Now, to steelman the possible criticisms to my argument and end the post on a somewhat more positive note, here’s a few possible ways I can think of to escape the trap:

  • make AGI autonomous and distributed, so no one has single control over it: this solves the risks of centralised control but of course it creates about a thousand others. Still, if it was possible to align and deploy safely such an AGI, this would probably be the surest way to avoid the decoupling risk;

  • keep AGI cognitive, no robotics: this keeps humans in the loop for some pretty fundamental stuff without which nothing else is possible (food, minerals, steel and so on). Honestly, though, not sure why if we weren’t able to stop ourselves from creating AGI we’d suddenly draw the line at robotics. The debates would be the same all over again. It would also be at least ironic if instead of freeing humanity from toil, automation ended up forcing it back onto the fields and into the mines as the best possible way to stay relevant. Besides, if we stay on Earth, we can’t all keep extracting resources at a much greater pace that we are already: our support systems are strained as they are. I suppose recycling plants would have a boom;

  • keep humans relevant for alignment: even if AGI gets creative enough to not need new human-generated material for training, it’s reasonable to expect it might need a constant stream of human-values-laden datasets to keep it in line with our expectations. Upvoting and downvoting short statements to RLHF the models that have taken all of the fun jobs may not be the most glamorous future, but it’s a living. More generally, humans could be the “idea guys” who organise the work of AGIs in new enterprises, but I don’t know if you can build a sustainable society in which everyone is essentially a start-up founder with robotic workers;

  • keep AGI non-agentic, and have humans always direct its actions: this one is a stronger version of the previous one.
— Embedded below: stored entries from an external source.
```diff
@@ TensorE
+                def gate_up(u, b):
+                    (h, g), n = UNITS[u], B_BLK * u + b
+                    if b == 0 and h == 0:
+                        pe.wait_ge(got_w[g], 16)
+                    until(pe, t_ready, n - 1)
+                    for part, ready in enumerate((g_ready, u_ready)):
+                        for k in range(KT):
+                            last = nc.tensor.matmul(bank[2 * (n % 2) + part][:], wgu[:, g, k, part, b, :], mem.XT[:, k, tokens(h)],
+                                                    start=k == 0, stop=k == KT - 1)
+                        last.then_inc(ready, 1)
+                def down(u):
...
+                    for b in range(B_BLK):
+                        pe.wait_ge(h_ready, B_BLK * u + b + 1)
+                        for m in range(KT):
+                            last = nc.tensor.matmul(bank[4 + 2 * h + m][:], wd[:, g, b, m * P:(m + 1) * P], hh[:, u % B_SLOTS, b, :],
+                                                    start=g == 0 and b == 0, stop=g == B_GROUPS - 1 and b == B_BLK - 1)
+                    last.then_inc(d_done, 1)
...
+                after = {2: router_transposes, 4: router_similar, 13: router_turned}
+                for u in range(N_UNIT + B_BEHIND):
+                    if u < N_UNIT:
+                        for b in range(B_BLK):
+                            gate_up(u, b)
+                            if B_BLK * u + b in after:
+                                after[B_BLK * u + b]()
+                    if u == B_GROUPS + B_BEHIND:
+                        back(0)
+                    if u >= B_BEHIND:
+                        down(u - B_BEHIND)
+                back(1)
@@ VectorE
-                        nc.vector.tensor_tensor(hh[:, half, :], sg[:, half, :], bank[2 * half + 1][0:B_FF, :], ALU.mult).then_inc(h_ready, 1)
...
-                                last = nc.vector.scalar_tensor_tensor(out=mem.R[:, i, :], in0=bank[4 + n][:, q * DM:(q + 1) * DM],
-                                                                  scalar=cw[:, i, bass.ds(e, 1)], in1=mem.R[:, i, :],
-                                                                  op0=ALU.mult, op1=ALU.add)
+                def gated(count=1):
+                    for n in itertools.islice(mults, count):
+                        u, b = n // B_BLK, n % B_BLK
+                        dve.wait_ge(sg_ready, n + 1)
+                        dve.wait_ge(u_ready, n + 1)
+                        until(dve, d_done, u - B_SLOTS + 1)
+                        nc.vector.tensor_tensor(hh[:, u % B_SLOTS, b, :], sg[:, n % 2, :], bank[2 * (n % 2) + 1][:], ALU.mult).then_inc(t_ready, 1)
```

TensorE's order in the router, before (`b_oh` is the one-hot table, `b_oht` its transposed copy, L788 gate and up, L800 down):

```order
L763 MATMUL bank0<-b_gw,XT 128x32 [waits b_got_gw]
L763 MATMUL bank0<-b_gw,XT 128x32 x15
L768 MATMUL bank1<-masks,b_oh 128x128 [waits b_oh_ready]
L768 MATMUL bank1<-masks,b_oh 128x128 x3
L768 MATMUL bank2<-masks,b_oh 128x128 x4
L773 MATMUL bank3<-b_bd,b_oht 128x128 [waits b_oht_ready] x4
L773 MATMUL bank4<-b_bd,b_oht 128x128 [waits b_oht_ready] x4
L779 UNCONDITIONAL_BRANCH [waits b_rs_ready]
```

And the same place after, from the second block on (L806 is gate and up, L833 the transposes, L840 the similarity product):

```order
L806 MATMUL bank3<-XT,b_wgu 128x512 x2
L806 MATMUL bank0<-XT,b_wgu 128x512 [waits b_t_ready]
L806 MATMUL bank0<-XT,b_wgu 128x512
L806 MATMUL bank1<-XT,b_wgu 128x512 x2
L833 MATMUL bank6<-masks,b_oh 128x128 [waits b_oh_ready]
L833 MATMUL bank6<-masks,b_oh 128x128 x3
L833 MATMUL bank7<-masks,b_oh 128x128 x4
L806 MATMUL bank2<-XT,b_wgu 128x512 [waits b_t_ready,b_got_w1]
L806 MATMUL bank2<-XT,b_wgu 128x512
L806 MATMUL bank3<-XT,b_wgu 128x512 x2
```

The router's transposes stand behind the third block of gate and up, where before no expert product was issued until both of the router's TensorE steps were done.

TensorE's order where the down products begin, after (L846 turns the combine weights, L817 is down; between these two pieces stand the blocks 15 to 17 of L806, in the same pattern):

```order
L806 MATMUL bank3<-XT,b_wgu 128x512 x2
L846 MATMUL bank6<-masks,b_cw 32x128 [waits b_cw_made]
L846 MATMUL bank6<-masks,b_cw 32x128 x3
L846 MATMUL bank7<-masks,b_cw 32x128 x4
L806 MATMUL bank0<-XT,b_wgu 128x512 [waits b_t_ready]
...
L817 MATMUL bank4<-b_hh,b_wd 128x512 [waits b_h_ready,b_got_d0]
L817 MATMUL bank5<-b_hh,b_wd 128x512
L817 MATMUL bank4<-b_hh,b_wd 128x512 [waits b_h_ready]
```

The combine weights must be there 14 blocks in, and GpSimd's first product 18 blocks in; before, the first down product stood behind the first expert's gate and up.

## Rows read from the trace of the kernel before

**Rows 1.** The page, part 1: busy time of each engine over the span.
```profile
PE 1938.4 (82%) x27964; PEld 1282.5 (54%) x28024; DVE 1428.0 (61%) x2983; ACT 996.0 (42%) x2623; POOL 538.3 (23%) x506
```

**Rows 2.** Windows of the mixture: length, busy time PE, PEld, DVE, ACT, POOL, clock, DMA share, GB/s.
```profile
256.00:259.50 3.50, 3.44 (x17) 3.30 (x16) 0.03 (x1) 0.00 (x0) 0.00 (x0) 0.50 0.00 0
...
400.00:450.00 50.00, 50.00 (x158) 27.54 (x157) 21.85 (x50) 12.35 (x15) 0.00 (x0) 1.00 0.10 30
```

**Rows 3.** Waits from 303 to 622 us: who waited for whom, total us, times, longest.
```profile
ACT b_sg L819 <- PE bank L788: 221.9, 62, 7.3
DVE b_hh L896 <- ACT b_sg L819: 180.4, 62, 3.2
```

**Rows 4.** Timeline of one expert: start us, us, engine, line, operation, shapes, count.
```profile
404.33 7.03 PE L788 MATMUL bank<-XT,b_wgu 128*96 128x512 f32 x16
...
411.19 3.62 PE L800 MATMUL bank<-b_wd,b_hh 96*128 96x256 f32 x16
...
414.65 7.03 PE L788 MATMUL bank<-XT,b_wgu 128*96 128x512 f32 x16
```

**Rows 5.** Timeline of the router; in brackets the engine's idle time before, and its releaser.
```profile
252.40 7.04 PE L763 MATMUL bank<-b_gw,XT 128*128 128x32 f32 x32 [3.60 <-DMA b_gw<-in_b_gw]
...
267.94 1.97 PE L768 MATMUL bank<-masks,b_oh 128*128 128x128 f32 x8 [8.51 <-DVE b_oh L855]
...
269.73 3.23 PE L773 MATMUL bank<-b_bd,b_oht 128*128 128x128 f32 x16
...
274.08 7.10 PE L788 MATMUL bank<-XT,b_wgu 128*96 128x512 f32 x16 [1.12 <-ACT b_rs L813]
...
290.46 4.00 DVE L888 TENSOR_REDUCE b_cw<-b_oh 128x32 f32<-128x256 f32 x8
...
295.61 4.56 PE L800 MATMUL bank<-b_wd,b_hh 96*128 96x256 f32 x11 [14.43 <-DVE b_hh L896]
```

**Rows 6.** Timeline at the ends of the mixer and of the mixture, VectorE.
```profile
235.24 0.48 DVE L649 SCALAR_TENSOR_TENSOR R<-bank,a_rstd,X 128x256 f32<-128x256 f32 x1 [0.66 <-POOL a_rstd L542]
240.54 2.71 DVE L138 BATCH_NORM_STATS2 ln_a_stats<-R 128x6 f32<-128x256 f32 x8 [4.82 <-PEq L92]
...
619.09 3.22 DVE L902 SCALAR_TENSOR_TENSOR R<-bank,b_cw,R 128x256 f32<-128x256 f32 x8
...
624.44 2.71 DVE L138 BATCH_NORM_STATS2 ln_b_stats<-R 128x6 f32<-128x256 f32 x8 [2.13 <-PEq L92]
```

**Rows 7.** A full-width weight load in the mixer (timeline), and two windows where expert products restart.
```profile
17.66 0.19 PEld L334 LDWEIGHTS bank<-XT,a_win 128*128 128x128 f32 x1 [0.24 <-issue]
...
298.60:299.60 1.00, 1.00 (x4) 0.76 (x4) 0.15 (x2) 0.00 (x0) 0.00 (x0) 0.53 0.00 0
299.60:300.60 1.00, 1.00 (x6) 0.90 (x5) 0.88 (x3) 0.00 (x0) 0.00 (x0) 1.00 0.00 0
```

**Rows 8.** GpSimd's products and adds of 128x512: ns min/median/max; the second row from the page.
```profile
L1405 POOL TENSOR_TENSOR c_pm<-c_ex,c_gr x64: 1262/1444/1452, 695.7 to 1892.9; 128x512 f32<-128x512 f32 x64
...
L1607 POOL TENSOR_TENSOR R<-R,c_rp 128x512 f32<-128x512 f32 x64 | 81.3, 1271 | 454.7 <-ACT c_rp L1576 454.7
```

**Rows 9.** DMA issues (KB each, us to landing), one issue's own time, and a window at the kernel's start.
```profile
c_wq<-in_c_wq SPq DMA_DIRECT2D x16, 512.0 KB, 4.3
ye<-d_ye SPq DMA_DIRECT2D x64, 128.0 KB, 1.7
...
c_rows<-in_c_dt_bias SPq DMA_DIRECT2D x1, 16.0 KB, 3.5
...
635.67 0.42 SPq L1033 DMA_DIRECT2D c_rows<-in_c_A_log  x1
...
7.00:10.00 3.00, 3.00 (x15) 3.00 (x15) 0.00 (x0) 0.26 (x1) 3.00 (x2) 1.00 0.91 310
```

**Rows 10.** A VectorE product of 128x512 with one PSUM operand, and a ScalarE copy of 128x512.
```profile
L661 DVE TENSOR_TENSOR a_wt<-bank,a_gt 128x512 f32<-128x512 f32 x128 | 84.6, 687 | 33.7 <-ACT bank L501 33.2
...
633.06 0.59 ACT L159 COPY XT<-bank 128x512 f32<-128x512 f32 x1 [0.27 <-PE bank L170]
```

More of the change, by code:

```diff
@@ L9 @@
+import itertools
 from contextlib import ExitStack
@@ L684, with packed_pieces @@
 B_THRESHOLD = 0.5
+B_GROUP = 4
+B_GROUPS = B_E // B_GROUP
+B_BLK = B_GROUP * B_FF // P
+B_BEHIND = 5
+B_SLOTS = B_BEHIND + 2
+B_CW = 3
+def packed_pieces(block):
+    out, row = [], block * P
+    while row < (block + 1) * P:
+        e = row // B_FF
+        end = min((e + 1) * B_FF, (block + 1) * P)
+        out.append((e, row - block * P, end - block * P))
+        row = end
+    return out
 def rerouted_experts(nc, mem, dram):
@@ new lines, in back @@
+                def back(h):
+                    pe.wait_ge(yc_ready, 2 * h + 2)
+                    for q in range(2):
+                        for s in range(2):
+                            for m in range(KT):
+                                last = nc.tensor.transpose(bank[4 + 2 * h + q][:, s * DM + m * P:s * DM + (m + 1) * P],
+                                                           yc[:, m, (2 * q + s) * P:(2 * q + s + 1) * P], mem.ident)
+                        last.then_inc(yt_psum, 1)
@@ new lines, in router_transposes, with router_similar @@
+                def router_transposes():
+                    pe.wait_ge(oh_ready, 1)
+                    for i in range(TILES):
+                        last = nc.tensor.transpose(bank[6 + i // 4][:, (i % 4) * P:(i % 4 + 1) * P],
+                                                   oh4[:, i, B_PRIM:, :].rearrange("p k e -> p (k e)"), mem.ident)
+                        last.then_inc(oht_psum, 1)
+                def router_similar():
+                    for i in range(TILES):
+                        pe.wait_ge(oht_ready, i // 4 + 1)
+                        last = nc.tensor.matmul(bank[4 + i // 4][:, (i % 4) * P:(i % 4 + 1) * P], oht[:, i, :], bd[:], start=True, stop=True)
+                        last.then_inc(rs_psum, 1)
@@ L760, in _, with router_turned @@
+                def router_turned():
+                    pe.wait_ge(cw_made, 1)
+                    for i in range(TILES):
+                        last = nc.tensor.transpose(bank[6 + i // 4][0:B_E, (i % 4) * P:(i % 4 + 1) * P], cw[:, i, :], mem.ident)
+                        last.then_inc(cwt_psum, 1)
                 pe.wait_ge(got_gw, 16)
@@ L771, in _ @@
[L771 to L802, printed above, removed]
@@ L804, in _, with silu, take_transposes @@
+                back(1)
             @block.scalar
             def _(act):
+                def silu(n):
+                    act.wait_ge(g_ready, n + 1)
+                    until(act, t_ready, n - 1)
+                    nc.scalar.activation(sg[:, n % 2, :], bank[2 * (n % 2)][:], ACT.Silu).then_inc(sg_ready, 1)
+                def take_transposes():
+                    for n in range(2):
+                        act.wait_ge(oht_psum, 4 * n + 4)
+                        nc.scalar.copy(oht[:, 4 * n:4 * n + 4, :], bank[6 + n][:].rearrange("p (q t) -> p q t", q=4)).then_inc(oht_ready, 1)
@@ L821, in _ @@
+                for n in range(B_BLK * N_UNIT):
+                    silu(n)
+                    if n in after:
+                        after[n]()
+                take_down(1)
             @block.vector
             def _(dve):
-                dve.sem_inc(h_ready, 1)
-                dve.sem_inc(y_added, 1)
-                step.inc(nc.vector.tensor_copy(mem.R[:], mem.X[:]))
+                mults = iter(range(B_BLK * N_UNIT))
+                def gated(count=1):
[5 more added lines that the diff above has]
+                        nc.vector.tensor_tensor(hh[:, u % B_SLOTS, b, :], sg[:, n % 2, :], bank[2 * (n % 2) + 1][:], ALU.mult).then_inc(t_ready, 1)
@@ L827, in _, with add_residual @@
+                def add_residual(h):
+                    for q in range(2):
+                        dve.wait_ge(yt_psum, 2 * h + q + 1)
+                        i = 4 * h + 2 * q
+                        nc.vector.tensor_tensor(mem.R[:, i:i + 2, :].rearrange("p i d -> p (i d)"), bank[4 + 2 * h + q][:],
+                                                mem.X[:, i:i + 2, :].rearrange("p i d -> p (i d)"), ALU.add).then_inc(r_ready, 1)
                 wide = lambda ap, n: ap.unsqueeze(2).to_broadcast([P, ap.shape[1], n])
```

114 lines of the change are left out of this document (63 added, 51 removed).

It’s better IMO since it also leaves value-laden choices firmly in human hands, but it still falls in the category of voluntarily crippling our tech and keeping it that way. I still think it’s the best shot we have, but I admit it’s hard to imagine how to make sure that is a stable situation;

  • make sure everyone has a veto on AGI use: this is a bit of a stricter variation on Altman’s plan, borrowing something from the distributed idea from before. He suggests pooling equity shares of AGI capital into a fund from which all Americans draw a basic income (though the risk here is this doesn’t cover what happens to non Americans when American companies capture most of the value of their jobs too). The problem I have with that is that ultimately shares are just pieces of paper. If all the power rests with AGIs, and if access to these AGIs is kept by a handful of people, then those people effectively hold the power, and the rest is just a pretty façade that can fall if poked for long enough. For the shares plan to work consistently, everyone needs to hold a literal share of control over the use of the AGI itself. For example, a piece of a cryptographic key necessary to encode every order to it. I’m not sure how you could make this work (you both need to make sure that no single individual can straight up freeze the country, but also that thousands or millions of individuals in concerted action could hold some real power), but if it was applied from the very beginning, it would hopefully hold in a stable manner for a long time. I’d still worry however about the international aspect, since this probably would only be doable within a single country.

None of these ideas strikes me as fully satisfying, but I tried. I’d like to hear any criticism or other ideas, especially if better. If there aren’t any realistic paths outside of the trap, I think it’s necessary to consider whether the utopian visions of a post-scarcity world aren’t mostly wishful thinking, and the reality risks being a lot less pleasant.